Emerging Worship 2
Last week, I finished Dan Kimball‘s Emerging Worship. I’m not going to go through the book chapter by chapter and discuss it, but I do want to touch on a few things.
In the third chapter (entitled “Why This is a Dangerous Book to Read”), Kimball warns about treating the “weekend worship gathering” as the most important thing that the church does. The church, he says, isn’t a place you go or a meeting or Christians who go to a meeting; it’s Jesus’ disciples wherever they are, and especially as they gather throughout the week and as they are involved in mission together all week long.
I appreciate his desire to keep people from thinking that church is just a place you go on the weekend and that being a Christian is simply a matter of going there (or even, as is often the case, a matter of going to “church,” listening to the Christian radio station, reading Christian novels, and having your daily devotions). I appreciate his emphasis on the church’s mission in the world.
But it seems to me that Kimball is needlessly pitting worship and mission against each other. Maybe I’m more aware of that because I recently finished rereading Peter Leithart‘s The Kingdom and the Power. It’s not as if our worship is a break from our work in the world. On the contrary, our worship is itself mission.
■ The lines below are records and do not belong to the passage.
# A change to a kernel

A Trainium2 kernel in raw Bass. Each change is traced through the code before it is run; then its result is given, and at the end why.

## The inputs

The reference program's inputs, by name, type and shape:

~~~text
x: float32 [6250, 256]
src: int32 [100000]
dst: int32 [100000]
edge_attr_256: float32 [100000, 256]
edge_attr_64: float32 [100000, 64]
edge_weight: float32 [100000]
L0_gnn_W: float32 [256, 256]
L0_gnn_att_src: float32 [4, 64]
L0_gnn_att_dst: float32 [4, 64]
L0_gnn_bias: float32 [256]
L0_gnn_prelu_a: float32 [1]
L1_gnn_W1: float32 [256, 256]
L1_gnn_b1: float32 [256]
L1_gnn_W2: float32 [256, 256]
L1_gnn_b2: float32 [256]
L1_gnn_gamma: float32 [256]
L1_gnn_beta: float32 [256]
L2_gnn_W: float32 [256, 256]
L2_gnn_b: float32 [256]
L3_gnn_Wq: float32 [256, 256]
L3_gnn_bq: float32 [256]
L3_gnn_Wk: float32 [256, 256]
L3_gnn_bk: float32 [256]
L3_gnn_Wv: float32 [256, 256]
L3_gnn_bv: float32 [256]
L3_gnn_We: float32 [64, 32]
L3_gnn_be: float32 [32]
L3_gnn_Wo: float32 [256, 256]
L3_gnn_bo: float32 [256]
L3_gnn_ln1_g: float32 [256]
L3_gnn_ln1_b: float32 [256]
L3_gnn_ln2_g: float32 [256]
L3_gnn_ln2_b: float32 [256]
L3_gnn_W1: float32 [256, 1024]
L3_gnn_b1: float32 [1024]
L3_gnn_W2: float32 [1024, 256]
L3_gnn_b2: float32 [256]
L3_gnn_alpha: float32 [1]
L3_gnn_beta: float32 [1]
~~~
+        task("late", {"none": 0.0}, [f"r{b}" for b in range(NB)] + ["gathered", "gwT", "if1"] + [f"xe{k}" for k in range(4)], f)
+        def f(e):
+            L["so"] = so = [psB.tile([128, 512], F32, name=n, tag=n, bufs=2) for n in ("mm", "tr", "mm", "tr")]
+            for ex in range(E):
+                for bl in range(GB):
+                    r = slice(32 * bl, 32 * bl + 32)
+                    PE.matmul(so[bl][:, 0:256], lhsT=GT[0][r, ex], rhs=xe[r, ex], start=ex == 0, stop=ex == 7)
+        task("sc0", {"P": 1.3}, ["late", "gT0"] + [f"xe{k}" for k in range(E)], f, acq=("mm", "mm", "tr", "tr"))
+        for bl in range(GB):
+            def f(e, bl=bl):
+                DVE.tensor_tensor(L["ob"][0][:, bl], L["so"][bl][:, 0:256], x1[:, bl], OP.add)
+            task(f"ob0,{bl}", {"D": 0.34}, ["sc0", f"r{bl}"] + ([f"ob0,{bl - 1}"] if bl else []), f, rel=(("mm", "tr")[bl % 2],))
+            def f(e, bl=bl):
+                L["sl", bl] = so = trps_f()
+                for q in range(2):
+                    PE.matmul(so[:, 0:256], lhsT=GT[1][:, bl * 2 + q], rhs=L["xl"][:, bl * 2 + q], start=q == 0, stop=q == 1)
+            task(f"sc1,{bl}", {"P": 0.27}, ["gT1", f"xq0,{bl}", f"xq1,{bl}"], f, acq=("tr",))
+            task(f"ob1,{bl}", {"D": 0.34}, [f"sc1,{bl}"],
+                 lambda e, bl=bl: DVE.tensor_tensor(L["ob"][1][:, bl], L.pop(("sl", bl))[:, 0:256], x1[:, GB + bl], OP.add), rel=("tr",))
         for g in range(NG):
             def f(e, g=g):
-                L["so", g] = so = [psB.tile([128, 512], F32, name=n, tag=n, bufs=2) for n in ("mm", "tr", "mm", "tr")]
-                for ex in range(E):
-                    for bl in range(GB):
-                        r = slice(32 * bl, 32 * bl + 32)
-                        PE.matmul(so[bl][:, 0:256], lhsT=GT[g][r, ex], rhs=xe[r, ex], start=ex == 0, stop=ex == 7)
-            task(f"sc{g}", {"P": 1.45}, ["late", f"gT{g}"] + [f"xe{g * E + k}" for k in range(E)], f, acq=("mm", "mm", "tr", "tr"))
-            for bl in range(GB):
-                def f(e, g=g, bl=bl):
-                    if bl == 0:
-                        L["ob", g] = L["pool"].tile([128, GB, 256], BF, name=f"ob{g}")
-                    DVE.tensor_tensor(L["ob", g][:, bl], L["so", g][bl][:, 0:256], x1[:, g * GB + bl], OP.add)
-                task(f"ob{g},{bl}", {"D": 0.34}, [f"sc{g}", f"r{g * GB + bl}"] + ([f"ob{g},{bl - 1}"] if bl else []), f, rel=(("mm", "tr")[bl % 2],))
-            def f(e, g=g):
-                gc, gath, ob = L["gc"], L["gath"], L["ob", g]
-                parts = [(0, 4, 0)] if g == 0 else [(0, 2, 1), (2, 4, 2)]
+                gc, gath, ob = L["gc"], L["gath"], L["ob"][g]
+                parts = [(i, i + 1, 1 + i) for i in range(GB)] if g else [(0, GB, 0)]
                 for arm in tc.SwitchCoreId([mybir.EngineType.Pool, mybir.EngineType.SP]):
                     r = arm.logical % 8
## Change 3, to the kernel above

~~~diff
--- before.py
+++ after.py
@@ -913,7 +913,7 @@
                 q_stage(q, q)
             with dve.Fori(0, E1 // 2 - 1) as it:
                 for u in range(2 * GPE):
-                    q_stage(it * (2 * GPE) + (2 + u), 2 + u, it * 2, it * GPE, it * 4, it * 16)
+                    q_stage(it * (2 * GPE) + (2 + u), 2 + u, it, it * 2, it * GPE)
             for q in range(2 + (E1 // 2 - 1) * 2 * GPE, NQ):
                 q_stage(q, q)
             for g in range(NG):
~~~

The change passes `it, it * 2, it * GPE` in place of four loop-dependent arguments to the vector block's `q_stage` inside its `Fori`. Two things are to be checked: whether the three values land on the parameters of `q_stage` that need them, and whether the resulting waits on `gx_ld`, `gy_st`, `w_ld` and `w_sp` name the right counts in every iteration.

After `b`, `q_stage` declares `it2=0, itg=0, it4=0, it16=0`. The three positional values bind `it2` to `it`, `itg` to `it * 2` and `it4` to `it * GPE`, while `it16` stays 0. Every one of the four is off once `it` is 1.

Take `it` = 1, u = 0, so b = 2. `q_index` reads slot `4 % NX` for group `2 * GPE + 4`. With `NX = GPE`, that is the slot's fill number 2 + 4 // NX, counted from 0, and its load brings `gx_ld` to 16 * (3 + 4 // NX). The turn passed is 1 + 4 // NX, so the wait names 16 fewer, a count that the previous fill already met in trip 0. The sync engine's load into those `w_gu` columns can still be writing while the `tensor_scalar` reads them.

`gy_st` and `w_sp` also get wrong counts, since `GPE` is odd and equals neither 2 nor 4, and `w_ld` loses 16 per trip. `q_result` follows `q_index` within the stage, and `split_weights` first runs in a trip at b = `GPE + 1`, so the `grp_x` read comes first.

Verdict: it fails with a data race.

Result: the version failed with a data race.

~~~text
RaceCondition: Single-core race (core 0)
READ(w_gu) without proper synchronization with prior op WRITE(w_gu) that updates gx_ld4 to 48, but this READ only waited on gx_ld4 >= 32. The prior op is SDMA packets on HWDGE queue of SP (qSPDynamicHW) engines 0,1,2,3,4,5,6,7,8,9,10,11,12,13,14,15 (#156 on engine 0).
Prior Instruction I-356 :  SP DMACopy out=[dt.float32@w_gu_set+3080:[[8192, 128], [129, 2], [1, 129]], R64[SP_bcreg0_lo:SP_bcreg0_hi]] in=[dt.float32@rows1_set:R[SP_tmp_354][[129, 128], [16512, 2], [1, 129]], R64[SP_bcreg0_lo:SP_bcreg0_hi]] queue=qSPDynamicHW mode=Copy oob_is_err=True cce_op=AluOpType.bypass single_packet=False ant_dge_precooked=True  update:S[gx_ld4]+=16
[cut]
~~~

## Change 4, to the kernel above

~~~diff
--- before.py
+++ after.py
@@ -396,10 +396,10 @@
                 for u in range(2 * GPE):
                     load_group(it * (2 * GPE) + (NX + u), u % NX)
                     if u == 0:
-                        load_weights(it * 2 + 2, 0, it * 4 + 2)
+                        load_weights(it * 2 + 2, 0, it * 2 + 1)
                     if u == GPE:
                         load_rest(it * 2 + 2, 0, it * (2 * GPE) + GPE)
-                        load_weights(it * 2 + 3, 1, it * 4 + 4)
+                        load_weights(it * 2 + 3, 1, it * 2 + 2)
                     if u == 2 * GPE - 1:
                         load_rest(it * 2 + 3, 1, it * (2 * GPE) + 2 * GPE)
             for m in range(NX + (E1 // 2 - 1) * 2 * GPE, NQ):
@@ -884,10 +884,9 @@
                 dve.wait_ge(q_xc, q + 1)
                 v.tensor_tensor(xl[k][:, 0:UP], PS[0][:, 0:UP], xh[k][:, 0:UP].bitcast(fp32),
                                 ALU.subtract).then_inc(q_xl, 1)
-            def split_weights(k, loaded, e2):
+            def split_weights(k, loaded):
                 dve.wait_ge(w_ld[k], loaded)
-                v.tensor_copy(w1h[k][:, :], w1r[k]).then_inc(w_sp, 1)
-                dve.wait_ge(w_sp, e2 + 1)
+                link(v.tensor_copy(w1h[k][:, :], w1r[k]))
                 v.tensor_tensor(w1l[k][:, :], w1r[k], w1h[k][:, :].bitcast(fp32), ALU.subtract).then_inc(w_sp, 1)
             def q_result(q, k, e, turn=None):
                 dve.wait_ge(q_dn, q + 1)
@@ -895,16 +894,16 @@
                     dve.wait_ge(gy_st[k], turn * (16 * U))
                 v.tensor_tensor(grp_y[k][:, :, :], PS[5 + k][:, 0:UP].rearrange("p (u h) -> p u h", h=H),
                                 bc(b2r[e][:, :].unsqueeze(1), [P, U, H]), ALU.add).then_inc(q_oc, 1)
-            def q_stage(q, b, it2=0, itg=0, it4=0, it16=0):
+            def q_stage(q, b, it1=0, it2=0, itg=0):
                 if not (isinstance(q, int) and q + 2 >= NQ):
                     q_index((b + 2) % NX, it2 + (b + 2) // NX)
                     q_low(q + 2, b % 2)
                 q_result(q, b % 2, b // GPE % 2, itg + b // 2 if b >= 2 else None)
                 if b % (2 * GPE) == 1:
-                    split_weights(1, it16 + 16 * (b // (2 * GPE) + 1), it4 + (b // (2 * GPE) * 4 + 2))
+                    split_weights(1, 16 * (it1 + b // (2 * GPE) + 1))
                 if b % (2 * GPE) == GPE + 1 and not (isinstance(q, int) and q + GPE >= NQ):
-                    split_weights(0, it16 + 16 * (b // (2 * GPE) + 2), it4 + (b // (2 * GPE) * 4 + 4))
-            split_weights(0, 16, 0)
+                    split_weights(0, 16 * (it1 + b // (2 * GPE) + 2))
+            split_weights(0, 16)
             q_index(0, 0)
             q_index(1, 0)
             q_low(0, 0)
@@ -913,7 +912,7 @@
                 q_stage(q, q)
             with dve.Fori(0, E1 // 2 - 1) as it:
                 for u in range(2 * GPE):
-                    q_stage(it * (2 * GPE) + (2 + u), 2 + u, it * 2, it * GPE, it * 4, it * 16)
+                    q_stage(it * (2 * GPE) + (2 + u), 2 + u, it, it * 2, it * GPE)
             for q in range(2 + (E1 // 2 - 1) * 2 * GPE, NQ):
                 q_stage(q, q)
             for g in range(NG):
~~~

As James Jordan has pointed out in the most recent Rite Reasons (“How to Stop the Killing in Darfur, Part I”), the priests in the Old Covenant were engaged in holy war. They killed animals that represented sinners, for one thing. They offered sacrifices to God on behalf of the seventy nations of the world (Gen. 10; Num. 29; Zech. 14:16-21). But in particular, they sang the Psalms, calling on God to avenge His people, to make the nations know Him, and so forth.
And that’s what we see in Luke 18, when Jesus tells us to pray for vengeance and not lose heart. It’s what we see in Revelation, as the church worships God and God pours out His vengeance on those who oppress His people. As Jordan says, “God promises to change the world, to turn the world upsidedown, when His people come into His presence during worship and pray for vengeance.”
It’s not just vengeance, of course. We’re praying also for the salvation of the world, as the priests offered sacrifices for the nations. Our worship is largely “common prayer,” and it isn’t a break from our mission in the world. It is the primary way in which we carry out that mission. Activism says that we work hard in the world, and that’s where our mission is accomplished, but we take breaks sometimes to rest and worship God. The Bible teaches us that worship is itself our work, our highest calling, and it is the primary way in which we carry out our work in the world.
If we want our neighbors converted, what’s the primary thing we have to do? Make friendships? Get involved in service projects? Those things are important. But what’s primary is surely drawing near to God, receiving His gifts (or else how can we work during the week?), praising Him (and when He is lifted up on our praises, our enemies are scattered), and praying to Him to save our neighbors.
None of that leaves room for us to think that if we simply show up in church as spectators, we’ve carried out our calling as Christians. In fact, there’s no room for spectators in our worship. Reformed congregations easily fall into the trap that Kimball is warning against, since it often seems as if the minister does everything: there’s a heavy emphasis on the sermon, while the congregation sings and recites a creed but doesn’t itself pray the prayers. But biblical worship isn’t a spectator sport.
And biblical worship may not be divorced from service in the world around. What happens in the Lord’s Day service (please, not “weekend worship gathering”) is the most important thing. It’s more important than your private Bible readings and prayers, more important than your evangelistic or service work in the community, but it isn’t divorced from those things. Rather, it is the heart of the church’s life, the time when we are served by God so that we can serve Him in return in the liturgy and then, flowing from it, all week long.
March 1st, 2007 at 10:53 am
Thank you for your blog today. I agree that worship is our central “work” and goes hand-in-hand with the Christian mission. They don’t work against each other but together. You can’t have worship without mission and the reverse is true.
March 6th, 2007 at 3:18 pm
Some powerful points you have made here John. I am rethinking “imprecatory” now.